Steel from the three truck bays will be salvaged at Jonesville’s station 2 in Clifton Park and go into an expanded facility at the same location. (Photo submitted)

Steel from the three truck bays will be salvaged at Jonesville’s station 2 in Clifton Park and go into an expanded facility at the same location. (Photo submitted)

— Jonesville Fire District officials say the department’s aging Station 2 on Route 146A in Clifton Park is in dire need of renovation, but first the district’s taxpayers will have to approve the borrowing of over one million dollars for the project.

Plans for a significant upgrade have been drafted, and a public forum will be held on Thursday, March 22, at 7 p.m. at the station, followed bya public referendum on borrowing money for the project on April 3.

Voters turned down two previous referendums in 2006, both of which called for a completely new and larger building than what is proposed now. In July 2006, cost for the project was slated at $4.2 million. In December 2006, it was $3.8 million.

The existing station is 6,400 square feet. After the proposed renovation, which includes retention of part of the building, it would stand at 8,700 square feet. The cost for the entire project is pegged at $2.2 million, $633,000 of which will be taken from the department’s building reserve fund.The department also plans to sell a piece of property owned by the district on Center Road, leaving a cost of $1.2 that would be bonded. Residents of the district will have the chance to vote on that borrowing.
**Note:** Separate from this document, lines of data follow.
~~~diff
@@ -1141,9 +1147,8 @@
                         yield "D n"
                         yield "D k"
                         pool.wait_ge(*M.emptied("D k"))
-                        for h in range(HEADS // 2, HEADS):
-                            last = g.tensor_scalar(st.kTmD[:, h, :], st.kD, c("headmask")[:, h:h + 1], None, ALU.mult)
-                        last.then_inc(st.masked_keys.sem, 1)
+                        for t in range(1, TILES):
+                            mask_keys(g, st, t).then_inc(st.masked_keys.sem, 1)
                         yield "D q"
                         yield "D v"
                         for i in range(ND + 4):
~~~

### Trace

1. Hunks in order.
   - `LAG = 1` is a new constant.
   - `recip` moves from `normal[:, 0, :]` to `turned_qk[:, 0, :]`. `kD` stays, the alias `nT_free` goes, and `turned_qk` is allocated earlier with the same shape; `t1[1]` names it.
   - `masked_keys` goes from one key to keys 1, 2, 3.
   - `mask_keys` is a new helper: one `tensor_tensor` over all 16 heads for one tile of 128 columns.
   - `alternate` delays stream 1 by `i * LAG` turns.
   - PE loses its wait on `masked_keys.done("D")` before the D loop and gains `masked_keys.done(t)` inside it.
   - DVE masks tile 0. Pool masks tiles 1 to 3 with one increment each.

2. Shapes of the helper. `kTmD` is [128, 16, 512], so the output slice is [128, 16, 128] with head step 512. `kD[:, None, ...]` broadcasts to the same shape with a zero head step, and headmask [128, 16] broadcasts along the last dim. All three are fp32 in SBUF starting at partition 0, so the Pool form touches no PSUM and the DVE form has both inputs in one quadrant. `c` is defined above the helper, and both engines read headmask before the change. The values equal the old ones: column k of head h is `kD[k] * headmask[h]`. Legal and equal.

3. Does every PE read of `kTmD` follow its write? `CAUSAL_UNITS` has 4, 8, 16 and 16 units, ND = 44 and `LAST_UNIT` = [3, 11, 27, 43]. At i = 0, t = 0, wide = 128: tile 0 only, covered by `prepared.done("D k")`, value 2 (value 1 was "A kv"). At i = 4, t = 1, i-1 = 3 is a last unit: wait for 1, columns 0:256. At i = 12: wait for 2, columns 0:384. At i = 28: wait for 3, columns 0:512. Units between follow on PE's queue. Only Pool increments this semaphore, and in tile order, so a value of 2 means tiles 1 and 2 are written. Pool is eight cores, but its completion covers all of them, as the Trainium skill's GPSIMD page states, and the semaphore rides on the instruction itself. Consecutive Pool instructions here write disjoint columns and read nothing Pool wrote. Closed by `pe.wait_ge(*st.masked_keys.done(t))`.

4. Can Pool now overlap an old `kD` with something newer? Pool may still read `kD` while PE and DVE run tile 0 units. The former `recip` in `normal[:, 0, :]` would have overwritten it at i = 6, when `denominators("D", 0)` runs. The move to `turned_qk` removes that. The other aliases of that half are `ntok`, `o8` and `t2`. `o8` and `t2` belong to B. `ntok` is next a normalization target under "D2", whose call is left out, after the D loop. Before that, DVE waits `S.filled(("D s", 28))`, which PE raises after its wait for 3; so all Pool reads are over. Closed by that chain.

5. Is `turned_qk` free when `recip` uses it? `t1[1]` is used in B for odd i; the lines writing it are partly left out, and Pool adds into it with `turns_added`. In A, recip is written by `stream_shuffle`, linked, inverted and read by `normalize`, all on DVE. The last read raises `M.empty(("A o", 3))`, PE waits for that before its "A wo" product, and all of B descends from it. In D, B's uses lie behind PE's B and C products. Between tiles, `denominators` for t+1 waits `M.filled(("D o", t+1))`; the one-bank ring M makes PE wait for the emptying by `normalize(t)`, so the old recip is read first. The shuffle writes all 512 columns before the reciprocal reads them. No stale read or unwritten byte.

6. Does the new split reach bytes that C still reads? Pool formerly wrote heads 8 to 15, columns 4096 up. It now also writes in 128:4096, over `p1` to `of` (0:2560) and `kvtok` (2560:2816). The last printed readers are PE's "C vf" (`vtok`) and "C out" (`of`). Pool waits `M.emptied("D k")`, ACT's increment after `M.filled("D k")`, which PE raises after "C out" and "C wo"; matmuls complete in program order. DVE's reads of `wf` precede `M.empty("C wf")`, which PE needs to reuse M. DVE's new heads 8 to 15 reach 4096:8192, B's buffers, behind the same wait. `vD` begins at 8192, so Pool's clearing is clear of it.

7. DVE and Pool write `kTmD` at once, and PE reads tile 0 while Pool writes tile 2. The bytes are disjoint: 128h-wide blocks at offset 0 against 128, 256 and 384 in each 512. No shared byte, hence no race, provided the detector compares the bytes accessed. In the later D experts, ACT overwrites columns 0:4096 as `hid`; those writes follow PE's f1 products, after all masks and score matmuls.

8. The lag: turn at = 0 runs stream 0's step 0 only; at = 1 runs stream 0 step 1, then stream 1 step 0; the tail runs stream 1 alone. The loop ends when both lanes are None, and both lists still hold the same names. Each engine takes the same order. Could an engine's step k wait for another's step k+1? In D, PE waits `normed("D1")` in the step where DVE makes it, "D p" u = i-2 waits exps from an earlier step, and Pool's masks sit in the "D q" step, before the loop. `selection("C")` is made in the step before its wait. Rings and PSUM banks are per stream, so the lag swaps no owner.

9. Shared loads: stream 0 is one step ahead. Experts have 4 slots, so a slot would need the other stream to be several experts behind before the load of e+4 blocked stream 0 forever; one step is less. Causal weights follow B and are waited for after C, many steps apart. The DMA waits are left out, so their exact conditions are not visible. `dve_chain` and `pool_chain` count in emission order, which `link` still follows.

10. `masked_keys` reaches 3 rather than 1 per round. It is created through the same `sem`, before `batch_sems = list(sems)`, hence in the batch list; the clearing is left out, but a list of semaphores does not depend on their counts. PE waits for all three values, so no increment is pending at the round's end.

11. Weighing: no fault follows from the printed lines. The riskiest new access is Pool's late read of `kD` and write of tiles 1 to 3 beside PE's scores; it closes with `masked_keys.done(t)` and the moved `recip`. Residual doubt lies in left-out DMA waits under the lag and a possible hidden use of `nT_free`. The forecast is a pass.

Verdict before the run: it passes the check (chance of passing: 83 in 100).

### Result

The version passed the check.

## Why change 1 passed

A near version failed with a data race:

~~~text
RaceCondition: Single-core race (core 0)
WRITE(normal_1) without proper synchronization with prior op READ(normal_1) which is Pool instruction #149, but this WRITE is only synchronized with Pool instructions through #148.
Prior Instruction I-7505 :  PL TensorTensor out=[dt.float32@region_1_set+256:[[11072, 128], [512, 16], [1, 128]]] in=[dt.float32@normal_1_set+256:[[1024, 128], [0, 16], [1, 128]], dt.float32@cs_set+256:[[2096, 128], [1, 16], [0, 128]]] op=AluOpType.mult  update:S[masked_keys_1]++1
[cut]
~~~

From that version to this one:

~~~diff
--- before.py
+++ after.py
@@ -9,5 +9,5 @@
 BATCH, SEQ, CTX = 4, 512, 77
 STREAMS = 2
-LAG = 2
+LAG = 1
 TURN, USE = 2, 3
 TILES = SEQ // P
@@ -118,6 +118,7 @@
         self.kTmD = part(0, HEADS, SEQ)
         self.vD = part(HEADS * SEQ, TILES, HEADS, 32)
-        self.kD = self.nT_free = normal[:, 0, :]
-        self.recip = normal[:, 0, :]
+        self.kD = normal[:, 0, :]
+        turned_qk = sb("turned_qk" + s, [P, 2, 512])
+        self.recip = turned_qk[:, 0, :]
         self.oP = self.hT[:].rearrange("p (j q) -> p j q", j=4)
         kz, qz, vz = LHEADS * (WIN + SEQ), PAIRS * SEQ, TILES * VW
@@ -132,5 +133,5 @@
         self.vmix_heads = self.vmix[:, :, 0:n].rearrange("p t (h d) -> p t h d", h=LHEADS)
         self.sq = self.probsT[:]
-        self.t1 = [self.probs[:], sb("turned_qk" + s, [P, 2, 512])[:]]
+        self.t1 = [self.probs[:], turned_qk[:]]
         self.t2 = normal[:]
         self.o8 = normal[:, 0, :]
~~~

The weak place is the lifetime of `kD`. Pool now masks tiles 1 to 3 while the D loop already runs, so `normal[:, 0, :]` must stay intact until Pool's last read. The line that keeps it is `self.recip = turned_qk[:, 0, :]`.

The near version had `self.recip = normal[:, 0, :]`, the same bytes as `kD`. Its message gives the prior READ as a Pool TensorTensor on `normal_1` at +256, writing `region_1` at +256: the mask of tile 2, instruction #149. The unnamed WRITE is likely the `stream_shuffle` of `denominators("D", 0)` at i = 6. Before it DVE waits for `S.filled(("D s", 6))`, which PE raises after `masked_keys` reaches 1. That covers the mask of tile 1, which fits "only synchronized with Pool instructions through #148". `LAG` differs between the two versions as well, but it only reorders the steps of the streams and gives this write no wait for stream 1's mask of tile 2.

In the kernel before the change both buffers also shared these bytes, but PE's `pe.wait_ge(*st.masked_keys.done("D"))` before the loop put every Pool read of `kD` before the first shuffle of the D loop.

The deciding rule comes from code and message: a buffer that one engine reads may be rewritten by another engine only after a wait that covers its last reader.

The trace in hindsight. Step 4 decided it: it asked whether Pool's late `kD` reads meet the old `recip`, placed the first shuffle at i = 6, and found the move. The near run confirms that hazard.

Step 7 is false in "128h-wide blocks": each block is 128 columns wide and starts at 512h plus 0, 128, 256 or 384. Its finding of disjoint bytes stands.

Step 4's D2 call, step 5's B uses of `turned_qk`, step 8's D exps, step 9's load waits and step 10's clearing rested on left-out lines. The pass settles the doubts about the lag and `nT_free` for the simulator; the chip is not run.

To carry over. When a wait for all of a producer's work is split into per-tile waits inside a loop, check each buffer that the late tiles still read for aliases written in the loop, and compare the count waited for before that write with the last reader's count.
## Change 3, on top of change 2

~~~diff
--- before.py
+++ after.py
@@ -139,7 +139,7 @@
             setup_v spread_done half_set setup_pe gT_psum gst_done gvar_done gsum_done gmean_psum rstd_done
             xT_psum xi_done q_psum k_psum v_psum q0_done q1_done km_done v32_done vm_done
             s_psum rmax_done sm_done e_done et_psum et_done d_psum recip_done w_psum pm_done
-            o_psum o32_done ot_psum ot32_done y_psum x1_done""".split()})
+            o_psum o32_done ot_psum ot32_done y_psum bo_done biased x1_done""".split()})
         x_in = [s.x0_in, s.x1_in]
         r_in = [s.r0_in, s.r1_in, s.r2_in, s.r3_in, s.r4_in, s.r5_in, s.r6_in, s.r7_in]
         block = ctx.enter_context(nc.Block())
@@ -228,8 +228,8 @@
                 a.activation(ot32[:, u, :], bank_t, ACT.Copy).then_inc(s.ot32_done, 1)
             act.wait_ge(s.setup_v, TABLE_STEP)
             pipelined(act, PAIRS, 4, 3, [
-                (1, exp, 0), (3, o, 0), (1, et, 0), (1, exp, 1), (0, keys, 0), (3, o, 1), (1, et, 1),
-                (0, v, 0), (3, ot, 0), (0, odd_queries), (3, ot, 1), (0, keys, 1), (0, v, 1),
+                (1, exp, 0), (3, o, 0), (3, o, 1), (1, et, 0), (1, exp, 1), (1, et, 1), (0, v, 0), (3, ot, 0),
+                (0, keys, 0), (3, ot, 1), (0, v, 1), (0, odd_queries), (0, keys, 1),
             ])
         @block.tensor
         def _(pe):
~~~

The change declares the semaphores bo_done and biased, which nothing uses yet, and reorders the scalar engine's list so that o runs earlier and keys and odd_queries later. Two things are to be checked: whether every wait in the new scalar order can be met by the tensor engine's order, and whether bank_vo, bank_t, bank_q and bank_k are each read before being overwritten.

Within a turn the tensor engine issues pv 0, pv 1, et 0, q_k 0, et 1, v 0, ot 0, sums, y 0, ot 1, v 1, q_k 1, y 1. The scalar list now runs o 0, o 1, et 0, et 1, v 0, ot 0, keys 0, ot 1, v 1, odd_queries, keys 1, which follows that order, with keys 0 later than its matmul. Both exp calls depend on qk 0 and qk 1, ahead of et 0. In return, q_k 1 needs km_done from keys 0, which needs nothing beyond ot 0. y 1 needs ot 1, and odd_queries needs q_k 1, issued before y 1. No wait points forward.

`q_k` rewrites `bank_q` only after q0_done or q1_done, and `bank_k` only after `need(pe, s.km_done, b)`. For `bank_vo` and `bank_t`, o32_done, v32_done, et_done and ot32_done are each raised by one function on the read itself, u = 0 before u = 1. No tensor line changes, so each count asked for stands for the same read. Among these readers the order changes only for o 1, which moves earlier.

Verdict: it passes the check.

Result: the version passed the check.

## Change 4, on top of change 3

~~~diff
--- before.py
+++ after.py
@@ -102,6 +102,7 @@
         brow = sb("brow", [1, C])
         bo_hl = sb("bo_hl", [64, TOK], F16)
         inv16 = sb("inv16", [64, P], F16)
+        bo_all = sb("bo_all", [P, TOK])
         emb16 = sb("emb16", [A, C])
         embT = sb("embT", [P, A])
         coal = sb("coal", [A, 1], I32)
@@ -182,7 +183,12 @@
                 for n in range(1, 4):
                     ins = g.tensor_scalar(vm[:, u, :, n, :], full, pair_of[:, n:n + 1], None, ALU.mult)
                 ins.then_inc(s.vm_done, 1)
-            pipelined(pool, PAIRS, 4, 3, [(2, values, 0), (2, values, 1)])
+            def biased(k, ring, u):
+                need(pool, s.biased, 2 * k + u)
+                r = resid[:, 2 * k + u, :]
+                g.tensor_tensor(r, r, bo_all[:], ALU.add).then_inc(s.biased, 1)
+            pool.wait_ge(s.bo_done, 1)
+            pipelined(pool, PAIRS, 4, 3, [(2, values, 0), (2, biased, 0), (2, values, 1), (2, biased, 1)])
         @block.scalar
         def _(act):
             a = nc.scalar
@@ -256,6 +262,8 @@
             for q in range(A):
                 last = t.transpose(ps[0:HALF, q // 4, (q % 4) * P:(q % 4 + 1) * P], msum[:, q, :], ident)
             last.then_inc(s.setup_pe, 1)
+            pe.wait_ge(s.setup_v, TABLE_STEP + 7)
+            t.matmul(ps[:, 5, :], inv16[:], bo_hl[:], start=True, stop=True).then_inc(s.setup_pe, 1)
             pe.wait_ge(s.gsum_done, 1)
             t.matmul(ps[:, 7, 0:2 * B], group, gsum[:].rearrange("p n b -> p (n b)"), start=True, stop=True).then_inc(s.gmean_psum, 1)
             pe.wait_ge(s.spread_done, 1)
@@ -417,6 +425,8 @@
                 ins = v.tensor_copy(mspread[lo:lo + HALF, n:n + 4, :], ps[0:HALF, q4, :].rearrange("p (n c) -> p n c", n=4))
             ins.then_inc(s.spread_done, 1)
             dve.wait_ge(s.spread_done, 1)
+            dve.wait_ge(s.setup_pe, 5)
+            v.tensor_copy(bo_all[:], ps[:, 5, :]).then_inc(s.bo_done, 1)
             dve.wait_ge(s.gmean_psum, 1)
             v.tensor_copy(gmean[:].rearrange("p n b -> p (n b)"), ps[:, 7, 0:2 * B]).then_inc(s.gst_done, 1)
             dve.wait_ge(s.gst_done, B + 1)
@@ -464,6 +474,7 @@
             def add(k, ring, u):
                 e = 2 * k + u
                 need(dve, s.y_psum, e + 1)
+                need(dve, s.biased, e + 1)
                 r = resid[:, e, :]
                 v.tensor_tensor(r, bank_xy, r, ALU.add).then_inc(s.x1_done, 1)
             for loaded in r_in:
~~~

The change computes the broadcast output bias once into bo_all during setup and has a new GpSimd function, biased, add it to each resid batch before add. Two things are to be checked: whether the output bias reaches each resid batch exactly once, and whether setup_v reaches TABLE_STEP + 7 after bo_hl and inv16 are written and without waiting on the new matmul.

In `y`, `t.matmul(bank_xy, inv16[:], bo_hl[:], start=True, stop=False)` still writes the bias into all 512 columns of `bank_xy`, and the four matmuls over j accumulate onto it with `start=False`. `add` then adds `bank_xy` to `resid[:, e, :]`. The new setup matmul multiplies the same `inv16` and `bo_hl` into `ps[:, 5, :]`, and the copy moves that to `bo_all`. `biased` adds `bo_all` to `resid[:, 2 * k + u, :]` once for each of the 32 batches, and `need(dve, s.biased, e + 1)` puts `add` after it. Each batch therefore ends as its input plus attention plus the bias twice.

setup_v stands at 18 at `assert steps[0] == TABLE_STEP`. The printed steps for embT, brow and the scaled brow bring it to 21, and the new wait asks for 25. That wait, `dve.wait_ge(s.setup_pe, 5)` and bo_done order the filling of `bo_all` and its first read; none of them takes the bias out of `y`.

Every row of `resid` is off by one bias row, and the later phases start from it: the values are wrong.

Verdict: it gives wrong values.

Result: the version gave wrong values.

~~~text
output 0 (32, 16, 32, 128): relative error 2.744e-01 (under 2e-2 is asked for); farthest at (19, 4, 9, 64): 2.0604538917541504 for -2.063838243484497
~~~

To aid in the decision making process, a committee of 16 people was formed. Eight members of the committee were from the fire district, and eight were taxpayers. The previous referendums did not involve a committee that included taxpayers.

“The building is not getting any younger. The committee looked at nine options including moving to somewhere else, having a dual building with the town and fixing what we have. We’ve looked at all the costs,” said Jim Miller, chairman of the board of fire commissioners, of options for the nearly 40-year-old building.